◆ **Problem description**
Among the records that follow, set down only the lines from the one containing "- Its loop becomes two trips of two pairs." to the one containing "- PE: the wait", both included, exactly.
● ● ●
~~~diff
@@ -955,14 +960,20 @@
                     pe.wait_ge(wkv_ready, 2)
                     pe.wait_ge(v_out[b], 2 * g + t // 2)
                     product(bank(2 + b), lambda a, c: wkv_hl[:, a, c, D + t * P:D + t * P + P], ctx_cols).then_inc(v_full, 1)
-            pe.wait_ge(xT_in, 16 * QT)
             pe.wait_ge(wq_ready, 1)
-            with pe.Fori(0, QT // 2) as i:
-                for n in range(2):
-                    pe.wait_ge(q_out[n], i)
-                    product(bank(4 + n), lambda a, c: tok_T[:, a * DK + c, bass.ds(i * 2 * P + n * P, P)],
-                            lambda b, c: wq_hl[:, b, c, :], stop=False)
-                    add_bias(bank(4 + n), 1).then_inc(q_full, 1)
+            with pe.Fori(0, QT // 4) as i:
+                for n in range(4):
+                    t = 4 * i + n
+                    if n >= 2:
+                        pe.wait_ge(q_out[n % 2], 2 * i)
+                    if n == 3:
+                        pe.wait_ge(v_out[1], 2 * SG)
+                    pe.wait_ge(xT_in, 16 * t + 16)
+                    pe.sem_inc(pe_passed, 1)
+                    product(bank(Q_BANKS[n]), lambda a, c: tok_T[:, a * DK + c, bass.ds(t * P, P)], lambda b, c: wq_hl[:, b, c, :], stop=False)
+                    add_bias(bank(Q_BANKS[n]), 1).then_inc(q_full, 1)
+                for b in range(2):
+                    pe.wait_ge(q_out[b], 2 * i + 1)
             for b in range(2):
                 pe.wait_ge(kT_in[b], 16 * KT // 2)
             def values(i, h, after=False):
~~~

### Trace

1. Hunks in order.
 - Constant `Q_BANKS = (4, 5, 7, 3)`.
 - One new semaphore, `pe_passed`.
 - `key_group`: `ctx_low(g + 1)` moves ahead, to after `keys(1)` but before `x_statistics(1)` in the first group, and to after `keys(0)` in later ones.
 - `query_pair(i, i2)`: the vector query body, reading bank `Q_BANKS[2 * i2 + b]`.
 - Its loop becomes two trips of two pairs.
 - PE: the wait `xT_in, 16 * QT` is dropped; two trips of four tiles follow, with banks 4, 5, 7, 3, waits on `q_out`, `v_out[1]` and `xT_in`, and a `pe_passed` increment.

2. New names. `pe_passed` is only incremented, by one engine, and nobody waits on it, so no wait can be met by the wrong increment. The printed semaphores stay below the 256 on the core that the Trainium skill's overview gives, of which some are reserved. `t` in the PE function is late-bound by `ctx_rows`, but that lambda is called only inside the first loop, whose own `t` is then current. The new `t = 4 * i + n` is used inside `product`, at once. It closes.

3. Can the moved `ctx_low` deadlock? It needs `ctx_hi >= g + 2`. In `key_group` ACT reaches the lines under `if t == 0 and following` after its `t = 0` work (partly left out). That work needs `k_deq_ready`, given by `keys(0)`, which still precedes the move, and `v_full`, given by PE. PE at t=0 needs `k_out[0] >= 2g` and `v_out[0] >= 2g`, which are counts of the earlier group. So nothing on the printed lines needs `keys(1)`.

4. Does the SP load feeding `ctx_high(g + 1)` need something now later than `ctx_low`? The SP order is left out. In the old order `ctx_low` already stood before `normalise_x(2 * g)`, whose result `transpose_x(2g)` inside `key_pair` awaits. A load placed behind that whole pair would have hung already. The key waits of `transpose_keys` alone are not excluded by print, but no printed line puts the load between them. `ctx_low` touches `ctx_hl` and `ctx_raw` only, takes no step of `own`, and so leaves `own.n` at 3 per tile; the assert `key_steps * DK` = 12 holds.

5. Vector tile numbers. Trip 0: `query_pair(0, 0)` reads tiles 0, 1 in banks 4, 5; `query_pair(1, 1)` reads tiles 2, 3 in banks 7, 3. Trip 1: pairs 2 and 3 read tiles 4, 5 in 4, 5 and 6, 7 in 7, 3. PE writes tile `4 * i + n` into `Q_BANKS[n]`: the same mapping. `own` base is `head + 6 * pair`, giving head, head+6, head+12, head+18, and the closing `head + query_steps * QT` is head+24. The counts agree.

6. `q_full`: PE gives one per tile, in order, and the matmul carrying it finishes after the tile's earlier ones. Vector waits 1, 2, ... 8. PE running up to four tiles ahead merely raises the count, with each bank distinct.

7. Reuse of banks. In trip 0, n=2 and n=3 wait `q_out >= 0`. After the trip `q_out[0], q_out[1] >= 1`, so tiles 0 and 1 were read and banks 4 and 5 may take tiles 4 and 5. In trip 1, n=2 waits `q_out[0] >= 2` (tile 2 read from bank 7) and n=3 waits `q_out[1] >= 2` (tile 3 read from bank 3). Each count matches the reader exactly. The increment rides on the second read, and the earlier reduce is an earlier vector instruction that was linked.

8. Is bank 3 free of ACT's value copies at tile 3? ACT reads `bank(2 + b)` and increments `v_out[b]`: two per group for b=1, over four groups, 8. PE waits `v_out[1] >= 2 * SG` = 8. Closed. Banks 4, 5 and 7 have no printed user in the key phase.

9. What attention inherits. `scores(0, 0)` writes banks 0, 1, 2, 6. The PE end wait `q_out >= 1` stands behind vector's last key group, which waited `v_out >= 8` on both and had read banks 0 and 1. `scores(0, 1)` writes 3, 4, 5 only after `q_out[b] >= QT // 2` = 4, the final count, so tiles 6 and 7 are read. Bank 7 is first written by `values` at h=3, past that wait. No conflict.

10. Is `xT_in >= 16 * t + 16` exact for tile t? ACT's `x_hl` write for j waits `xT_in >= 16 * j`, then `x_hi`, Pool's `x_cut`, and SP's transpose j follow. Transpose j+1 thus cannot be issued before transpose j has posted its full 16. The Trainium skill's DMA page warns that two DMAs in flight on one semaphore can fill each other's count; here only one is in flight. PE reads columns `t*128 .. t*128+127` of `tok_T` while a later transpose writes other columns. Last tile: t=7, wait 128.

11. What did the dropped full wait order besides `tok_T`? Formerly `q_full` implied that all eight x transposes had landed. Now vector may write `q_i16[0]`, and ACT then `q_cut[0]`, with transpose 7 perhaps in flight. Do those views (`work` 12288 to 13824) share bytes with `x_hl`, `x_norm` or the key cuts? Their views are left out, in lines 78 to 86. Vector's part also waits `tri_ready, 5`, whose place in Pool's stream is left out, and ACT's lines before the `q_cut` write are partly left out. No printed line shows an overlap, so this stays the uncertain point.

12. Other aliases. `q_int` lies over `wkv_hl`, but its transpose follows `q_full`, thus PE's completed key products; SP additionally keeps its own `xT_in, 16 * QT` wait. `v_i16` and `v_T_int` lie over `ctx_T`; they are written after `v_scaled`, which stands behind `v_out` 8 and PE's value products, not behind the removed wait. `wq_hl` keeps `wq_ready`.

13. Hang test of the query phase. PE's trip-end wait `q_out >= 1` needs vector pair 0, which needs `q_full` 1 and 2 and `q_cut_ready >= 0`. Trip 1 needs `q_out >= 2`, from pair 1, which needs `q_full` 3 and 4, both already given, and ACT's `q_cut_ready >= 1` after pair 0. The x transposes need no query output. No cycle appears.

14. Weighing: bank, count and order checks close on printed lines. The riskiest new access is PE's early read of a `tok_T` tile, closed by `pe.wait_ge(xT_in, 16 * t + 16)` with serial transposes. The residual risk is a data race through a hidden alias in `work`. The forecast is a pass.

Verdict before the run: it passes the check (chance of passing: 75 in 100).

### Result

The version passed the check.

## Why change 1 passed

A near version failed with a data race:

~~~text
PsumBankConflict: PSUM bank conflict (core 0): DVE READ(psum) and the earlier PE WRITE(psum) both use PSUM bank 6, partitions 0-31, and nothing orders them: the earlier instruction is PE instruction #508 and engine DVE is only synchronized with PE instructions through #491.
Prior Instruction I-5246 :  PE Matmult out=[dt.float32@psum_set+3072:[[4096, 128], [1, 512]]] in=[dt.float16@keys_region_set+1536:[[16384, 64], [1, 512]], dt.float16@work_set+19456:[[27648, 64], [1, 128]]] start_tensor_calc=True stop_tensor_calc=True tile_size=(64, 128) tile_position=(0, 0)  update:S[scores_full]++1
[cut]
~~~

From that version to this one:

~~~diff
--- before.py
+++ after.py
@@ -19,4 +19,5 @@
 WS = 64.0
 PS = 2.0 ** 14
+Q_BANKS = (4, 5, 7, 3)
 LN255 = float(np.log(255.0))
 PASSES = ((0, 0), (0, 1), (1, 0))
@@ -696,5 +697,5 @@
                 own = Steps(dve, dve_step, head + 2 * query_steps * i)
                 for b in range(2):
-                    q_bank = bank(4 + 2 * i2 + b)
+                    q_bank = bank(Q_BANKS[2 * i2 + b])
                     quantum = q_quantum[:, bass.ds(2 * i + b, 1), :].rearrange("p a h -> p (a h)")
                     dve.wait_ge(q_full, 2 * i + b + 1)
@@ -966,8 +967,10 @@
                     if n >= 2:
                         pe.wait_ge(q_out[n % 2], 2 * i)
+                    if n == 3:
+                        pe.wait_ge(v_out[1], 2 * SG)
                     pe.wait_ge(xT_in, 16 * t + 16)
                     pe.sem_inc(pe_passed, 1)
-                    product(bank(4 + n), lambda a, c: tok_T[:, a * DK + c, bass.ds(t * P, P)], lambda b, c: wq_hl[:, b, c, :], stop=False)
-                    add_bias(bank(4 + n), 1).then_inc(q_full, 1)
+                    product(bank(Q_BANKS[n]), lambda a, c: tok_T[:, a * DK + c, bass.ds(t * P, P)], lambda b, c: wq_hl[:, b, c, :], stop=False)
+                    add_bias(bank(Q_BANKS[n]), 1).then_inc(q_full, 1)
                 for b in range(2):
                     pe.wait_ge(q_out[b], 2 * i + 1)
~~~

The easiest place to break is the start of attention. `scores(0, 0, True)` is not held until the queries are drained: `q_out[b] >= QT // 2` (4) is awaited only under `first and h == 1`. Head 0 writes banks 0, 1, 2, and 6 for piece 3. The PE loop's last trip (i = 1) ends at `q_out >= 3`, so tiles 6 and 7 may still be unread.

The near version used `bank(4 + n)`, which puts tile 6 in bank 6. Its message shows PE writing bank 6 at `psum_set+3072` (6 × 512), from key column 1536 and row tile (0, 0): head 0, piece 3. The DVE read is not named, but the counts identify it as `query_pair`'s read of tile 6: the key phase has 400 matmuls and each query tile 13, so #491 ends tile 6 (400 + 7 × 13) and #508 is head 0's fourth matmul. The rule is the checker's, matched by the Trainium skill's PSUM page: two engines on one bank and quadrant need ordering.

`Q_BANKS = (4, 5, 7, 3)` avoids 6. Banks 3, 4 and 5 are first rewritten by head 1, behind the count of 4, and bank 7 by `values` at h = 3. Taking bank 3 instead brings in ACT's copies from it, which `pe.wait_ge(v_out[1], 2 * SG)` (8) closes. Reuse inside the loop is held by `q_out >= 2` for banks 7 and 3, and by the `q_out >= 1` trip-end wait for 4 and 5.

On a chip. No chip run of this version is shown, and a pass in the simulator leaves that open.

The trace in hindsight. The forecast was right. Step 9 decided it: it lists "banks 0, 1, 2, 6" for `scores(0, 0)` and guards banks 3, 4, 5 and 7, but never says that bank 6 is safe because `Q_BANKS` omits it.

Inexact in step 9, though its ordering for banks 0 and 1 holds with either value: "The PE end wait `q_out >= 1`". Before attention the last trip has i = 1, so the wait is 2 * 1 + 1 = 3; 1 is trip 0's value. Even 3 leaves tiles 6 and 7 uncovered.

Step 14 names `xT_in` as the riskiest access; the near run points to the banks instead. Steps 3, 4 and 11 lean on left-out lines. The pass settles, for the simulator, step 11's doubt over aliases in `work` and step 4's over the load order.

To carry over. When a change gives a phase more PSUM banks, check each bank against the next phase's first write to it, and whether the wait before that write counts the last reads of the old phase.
● ● ●
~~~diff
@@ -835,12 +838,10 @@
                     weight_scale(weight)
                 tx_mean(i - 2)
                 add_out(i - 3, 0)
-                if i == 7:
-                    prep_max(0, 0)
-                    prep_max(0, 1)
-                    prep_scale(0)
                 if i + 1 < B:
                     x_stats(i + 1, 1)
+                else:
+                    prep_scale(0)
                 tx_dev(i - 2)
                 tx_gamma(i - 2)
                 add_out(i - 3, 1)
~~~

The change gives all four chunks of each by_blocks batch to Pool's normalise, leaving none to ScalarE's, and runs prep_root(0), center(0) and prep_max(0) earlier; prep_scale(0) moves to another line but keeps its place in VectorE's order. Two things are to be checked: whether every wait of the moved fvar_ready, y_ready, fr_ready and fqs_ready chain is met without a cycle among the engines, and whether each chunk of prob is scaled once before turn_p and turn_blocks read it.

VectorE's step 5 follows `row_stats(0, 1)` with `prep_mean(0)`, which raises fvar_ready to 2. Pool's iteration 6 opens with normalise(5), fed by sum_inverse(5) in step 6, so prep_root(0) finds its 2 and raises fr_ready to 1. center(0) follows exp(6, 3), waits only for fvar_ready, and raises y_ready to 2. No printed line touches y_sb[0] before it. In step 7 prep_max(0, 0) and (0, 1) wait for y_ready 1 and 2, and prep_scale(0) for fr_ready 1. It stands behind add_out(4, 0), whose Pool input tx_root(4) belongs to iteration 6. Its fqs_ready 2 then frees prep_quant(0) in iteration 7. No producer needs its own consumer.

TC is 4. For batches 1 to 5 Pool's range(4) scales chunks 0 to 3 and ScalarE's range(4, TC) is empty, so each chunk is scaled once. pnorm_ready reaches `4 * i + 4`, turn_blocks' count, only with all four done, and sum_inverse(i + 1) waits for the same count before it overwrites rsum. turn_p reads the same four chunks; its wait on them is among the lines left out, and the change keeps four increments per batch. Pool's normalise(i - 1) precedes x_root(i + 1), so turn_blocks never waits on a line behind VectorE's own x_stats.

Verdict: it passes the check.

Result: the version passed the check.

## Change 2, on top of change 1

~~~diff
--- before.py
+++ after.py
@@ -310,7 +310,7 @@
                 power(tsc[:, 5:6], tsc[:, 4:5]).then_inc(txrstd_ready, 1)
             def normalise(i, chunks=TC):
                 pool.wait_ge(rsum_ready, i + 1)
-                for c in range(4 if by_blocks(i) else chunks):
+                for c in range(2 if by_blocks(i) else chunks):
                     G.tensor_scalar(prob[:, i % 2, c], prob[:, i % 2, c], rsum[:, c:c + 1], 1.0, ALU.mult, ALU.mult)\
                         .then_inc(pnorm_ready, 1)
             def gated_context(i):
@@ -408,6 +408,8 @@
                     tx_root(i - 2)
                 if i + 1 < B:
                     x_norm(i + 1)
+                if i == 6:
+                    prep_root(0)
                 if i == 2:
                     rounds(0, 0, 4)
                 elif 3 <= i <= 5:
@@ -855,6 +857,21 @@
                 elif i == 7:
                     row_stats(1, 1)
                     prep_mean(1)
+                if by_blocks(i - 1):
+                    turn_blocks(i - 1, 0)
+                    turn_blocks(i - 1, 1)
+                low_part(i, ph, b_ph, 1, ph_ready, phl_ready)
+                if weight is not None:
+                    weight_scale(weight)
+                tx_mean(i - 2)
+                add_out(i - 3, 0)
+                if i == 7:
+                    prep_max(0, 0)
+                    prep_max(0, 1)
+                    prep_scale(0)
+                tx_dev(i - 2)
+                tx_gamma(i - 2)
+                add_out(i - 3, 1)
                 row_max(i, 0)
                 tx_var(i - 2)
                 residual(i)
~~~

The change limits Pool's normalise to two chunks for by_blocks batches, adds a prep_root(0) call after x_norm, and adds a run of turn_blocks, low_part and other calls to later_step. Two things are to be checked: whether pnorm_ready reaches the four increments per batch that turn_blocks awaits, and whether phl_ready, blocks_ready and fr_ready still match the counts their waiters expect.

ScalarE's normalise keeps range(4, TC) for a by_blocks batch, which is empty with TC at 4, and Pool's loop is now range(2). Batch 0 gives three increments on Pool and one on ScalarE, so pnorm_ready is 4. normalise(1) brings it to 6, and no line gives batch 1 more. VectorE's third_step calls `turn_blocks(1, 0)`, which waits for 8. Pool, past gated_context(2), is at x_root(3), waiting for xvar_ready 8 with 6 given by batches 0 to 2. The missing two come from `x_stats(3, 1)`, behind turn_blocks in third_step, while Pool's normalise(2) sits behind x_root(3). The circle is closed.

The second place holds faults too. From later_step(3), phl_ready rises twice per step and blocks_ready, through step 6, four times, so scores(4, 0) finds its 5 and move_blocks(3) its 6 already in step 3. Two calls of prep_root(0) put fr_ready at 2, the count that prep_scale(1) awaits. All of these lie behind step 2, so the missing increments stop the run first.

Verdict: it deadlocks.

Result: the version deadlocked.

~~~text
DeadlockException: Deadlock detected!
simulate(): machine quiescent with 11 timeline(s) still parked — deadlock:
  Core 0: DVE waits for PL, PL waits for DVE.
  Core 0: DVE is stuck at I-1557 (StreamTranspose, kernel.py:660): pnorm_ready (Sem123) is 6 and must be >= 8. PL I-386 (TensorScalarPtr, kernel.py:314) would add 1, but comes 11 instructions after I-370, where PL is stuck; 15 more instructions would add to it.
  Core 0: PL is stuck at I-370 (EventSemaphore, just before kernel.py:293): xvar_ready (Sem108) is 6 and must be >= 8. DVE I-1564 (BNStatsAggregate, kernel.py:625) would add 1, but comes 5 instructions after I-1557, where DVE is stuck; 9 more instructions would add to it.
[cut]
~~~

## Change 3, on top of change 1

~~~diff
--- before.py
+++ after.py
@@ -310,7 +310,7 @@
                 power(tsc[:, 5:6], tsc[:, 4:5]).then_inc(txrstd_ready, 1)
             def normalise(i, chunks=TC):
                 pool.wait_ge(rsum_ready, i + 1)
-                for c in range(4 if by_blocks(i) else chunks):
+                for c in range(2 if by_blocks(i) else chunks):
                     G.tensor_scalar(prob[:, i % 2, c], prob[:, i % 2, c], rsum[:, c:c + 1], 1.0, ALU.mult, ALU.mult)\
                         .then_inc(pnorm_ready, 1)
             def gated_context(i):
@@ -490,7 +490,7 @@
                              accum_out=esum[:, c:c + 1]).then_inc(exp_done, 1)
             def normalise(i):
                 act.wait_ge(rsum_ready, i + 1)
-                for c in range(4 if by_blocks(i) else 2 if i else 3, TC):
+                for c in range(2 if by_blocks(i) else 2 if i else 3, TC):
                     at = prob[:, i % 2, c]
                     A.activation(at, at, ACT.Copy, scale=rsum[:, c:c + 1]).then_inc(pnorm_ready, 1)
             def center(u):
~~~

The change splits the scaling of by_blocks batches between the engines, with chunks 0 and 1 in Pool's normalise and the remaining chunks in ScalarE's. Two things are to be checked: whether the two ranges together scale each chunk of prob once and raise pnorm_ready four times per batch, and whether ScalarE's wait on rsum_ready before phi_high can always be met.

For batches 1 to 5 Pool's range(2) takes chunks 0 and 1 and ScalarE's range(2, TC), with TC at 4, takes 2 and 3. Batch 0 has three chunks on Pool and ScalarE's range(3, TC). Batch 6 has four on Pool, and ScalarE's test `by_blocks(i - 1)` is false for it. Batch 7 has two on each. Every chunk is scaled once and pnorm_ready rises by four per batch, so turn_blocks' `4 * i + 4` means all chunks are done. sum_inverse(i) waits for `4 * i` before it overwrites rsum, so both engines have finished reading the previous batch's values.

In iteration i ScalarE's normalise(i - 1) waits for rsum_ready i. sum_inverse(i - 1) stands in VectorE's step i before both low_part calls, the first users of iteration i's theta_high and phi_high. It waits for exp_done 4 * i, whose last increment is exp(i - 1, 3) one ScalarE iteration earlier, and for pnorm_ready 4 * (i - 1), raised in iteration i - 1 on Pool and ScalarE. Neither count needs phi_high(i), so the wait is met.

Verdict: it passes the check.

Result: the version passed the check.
● ● ●
◆ **Solution for this exercise**
 - Its loop becomes two trips of two pairs.
 - PE: the wait `xT_in, 16 * QT` is dropped; two trips of four tiles follow, with banks 4, 5, 7, 3, waits on `q_out`, `v_out[1]` and `xT_in`, and a `pe_passed` increment.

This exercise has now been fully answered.